Excerpts from a dataset
^^^^^^^^^^^^^^^^

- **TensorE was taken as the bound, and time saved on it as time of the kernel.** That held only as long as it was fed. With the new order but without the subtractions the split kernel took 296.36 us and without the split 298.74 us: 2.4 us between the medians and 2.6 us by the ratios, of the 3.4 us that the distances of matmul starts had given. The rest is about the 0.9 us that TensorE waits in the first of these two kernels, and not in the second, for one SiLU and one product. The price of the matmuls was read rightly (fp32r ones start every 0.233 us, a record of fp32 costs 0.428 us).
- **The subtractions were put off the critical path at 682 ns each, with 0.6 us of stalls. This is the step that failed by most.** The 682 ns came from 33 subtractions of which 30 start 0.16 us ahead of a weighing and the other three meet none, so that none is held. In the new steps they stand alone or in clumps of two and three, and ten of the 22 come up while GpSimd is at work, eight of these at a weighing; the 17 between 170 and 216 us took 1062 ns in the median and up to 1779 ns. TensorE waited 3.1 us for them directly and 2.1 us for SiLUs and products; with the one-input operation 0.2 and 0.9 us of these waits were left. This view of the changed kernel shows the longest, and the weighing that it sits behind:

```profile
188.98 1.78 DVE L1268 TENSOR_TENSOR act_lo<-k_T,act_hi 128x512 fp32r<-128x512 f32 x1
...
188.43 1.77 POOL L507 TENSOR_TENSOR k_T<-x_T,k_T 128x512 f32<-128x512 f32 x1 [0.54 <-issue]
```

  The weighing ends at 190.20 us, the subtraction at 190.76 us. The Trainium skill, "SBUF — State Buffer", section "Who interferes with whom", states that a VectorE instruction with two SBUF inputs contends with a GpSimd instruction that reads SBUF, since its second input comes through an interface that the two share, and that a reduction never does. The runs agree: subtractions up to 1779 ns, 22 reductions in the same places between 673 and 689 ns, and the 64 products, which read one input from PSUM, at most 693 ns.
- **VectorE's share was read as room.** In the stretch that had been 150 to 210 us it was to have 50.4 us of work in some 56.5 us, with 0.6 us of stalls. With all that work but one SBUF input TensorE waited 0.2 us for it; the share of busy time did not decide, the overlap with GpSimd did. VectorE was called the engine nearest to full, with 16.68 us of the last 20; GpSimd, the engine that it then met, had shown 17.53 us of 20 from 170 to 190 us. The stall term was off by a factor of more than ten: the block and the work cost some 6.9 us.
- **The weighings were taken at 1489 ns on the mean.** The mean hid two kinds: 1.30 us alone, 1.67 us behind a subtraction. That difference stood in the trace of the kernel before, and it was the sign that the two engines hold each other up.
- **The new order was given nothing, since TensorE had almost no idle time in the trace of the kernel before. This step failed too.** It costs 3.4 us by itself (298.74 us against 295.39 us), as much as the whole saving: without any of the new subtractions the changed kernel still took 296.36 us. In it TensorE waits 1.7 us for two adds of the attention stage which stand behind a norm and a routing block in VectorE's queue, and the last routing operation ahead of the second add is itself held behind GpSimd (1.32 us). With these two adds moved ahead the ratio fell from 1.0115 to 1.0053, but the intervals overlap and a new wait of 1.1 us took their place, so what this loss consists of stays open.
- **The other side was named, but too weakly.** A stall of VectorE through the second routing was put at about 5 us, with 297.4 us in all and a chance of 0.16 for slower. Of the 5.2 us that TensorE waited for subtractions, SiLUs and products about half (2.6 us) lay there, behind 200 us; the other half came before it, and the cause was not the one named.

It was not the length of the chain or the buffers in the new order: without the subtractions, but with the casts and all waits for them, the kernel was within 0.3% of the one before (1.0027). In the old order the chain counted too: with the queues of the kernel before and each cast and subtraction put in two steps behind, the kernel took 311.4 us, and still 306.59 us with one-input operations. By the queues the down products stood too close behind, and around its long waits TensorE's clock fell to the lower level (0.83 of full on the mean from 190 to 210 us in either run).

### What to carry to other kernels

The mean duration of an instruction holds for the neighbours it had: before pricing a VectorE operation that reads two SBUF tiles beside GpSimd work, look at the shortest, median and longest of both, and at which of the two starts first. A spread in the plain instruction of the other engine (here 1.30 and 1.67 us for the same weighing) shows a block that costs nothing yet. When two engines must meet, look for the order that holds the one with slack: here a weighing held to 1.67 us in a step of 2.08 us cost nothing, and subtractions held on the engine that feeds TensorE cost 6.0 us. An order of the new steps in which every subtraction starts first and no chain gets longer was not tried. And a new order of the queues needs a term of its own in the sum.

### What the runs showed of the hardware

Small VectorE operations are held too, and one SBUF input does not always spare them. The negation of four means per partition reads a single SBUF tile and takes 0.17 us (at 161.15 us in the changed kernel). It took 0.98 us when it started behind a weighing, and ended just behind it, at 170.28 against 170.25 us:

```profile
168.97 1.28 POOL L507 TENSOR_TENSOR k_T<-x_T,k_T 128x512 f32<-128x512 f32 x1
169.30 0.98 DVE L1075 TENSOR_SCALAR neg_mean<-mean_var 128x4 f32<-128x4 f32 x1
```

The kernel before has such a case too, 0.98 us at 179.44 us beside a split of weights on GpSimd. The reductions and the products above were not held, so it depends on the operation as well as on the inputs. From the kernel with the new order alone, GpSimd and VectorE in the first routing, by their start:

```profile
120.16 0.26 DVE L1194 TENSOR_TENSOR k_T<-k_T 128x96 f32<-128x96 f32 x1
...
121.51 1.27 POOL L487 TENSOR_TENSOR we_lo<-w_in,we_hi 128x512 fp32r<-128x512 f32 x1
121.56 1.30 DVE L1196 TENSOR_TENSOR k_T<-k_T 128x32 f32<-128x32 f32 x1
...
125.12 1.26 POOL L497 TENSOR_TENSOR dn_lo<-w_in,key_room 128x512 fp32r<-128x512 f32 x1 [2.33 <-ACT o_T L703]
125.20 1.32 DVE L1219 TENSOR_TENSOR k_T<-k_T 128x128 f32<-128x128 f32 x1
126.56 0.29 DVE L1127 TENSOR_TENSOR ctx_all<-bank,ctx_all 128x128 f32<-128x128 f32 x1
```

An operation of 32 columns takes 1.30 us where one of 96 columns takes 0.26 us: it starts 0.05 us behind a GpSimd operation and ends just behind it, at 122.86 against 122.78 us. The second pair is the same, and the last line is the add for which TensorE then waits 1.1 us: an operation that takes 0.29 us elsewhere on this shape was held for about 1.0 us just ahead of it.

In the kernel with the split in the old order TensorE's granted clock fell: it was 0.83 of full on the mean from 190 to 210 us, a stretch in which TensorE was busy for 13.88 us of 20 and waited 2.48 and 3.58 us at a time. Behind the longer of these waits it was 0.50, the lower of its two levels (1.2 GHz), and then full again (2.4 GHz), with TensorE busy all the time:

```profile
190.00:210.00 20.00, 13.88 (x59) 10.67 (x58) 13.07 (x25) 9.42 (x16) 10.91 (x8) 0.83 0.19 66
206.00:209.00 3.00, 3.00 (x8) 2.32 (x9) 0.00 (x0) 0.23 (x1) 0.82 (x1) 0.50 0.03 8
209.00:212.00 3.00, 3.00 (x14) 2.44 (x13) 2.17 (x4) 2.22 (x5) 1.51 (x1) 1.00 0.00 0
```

^^^^^^^^^^^^^^^^

## Task objective
The data above should be reproduced in full and exactly.

## Written solution
- **TensorE was taken as the bound, and time saved on it as time of the kernel.** That held only as long as it was fed. With the new order but without the subtractions the split kernel took 296.36 us and without the split 298.74 us: 2.4 us between the medians and 2.6 us by the ratios, of the 3.4 us that the distances of matmul starts had given. The rest is about the 0.9 us that TensorE waits in the first of these two kernels, and not in the second, for one SiLU and one product. The price of the matmuls was read rightly (fp32r ones start every 0.233 us, a record of fp32 costs 0.428 us).
- **The subtractions were put off the critical path at 682 ns each, with 0.6 us of stalls. This is the step that failed by most.** The 682 ns came from 33 subtractions of which 30 start 0.16 us ahead of a weighing and the other three meet none, so that none is held. In the new steps they stand alone or in clumps of two and three, and ten of the 22 come up while GpSimd is at work, eight of these at a weighing; the 17 between 170 and 216 us took 1062 ns in the median and up to 1779 ns. TensorE waited 3.1 us for them directly and 2.1 us for SiLUs and products; with the one-input operation 0.2 and 0.9 us of these waits were left. This view of the changed kernel shows the longest, and the weighing that it sits behind:

```profile
188.98 1.78 DVE L1268 TENSOR_TENSOR act_lo<-k_T,act_hi 128x512 fp32r<-128x512 f32 x1
...
188.43 1.77 POOL L507 TENSOR_TENSOR k_T<-x_T,k_T 128x512 f32<-128x512 f32 x1 [0.54 <-issue]
```

  The weighing ends at 190.20 us, the subtraction at 190.76 us. The Trainium skill, "SBUF — State Buffer", section "Who interferes with whom", states that a VectorE instruction with two SBUF inputs contends with a GpSimd instruction that reads SBUF, since its second input comes through an interface that the two share, and that a reduction never does. The runs agree: subtractions up to 1779 ns, 22 reductions in the same places between 673 and 689 ns, and the 64 products, which read one input from PSUM, at most 693 ns.
- **VectorE's share was read as room.** In the stretch that had been 150 to 210 us it was to have 50.4 us of work in some 56.5 us, with 0.6 us of stalls. With all that work but one SBUF input TensorE waited 0.2 us for it; the share of busy time did not decide, the overlap with GpSimd did. VectorE was called the engine nearest to full, with 16.68 us of the last 20; GpSimd, the engine that it then met, had shown 17.53 us of 20 from 170 to 190 us. The stall term was off by a factor of more than ten: the block and the work cost some 6.9 us.
- **The weighings were taken at 1489 ns on the mean.** The mean hid two kinds: 1.30 us alone, 1.67 us behind a subtraction. That difference stood in the trace of the kernel before, and it was the sign that the two engines hold each other up.
- **The new order was given nothing, since TensorE had almost no idle time in the trace of the kernel before. This step failed too.** It costs 3.4 us by itself (298.74 us against 295.39 us), as much as the whole saving: without any of the new subtractions the changed kernel still took 296.36 us. In it TensorE waits 1.7 us for two adds of the attention stage which stand behind a norm and a routing block in VectorE's queue, and the last routing operation ahead of the second add is itself held behind GpSimd (1.32 us). With these two adds moved ahead the ratio fell from 1.0115 to 1.0053, but the intervals overlap and a new wait of 1.1 us took their place, so what this loss consists of stays open.
- **The other side was named, but too weakly.** A stall of VectorE through the second routing was put at about 5 us, with 297.4 us in all and a chance of 0.16 for slower. Of the 5.2 us that TensorE waited for subtractions, SiLUs and products about half (2.6 us) lay there, behind 200 us; the other half came before it, and the cause was not the one named.

It was not the length of the chain or the buffers in the new order: without the subtractions, but with the casts and all waits for them, the kernel was within 0.3% of the one before (1.0027). In the old order the chain counted too: with the queues of the kernel before and each cast and subtraction put in two steps behind, the kernel took 311.4 us, and still 306.59 us with one-input operations. By the queues the down products stood too close behind, and around its long waits TensorE's clock fell to the lower level (0.83 of full on the mean from 190 to 210 us in either run).

### What to carry to other kernels

The mean duration of an instruction holds for the neighbours it had: before pricing a VectorE operation that reads two SBUF tiles beside GpSimd work, look at the shortest, median and longest of both, and at which of the two starts first. A spread in the plain instruction of the other engine (here 1.30 and 1.67 us for the same weighing) shows a block that costs nothing yet. When two engines must meet, look for the order that holds the one with slack: here a weighing held to 1.67 us in a step of 2.08 us cost nothing, and subtractions held on the engine that feeds TensorE cost 6.0 us. An order of the new steps in which every subtraction starts first and no chain gets longer was not tried. And a new order of the queues needs a term of its own in the sum.

### What the runs showed of the hardware

Small VectorE operations are held too, and one SBUF input does not always spare them. The negation of four means per partition reads a single SBUF tile and takes 0.17 us (at 161.15 us in the changed kernel). It took 0.98 us when it started behind a weighing, and ended just behind it, at 170.28 against 170.25 us:

```profile
168.97 1.28 POOL L507 TENSOR_TENSOR k_T<-x_T,k_T 128x512 f32<-128x512 f32 x1
169.30 0.98 DVE L1075 TENSOR_SCALAR neg_mean<-mean_var 128x4 f32<-128x4 f32 x1
```

The kernel before has such a case too, 0.98 us at 179.44 us beside a split of weights on GpSimd. The reductions and the products above were not held, so it depends on the operation as well as on the inputs. From the kernel with the new order alone, GpSimd and VectorE in the first routing, by their start:

```profile
120.16 0.26 DVE L1194 TENSOR_TENSOR k_T<-k_T 128x96 f32<-128x96 f32 x1
...
121.51 1.27 POOL L487 TENSOR_TENSOR we_lo<-w_in,we_hi 128x512 fp32r<-128x512 f32 x1
121.56 1.30 DVE L1196 TENSOR_TENSOR k_T<-k_T 128x32 f32<-128x32 f32 x1
...
125.12 1.26 POOL L497 TENSOR_TENSOR dn_lo<-w_in,key_room 128x512 fp32r<-128x512 f32 x1 [2.33 <-ACT o_T L703]
125.20 1.32 DVE L1219 TENSOR_TENSOR k_T<-k_T 128x128 f32<-128x128 f32 x1
126.56 0.29 DVE L1127 TENSOR_TENSOR ctx_all<-bank,ctx_all 128x128 f32<-128x128 f32 x1
```

An operation of 32 columns takes 1.30 us where one of 96 columns takes 0.26 us: it starts 0.05 us behind a GpSimd operation and ends just behind it, at 122.86 against 122.78 us. The second pair is the same, and the last line is the add for which TensorE then waits 1.1 us: an operation that takes 0.29 us elsewhere on this shape was held for about 1.0 us just ahead of it.

In the kernel with the split in the old order TensorE's granted clock fell: it was 0.83 of full on the mean from 190 to 210 us, a stretch in which TensorE was busy for 13.88 us of 20 and waited 2.48 and 3.58 us at a time. Behind the longer of these waits it was 0.50, the lower of its two levels (1.2 GHz), and then full again (2.4 GHz), with TensorE busy all the time:

```profile
190.00:210.00 20.00, 13.88 (x59) 10.67 (x58) 13.07 (x25) 9.42 (x16) 10.91 (x8) 0.83 0.19 66
206.00:209.00 3.00, 3.00 (x8) 2.32 (x9) 0.00 (x0) 0.23 (x1) 0.82 (x1) 0.50 0.03 8
209.00:212.00 3.00, 3.00 (x14) 2.44 (x13) 2.17 (x4) 2.22 (x5) 1.51 (x1) 1.00 0.00 0
```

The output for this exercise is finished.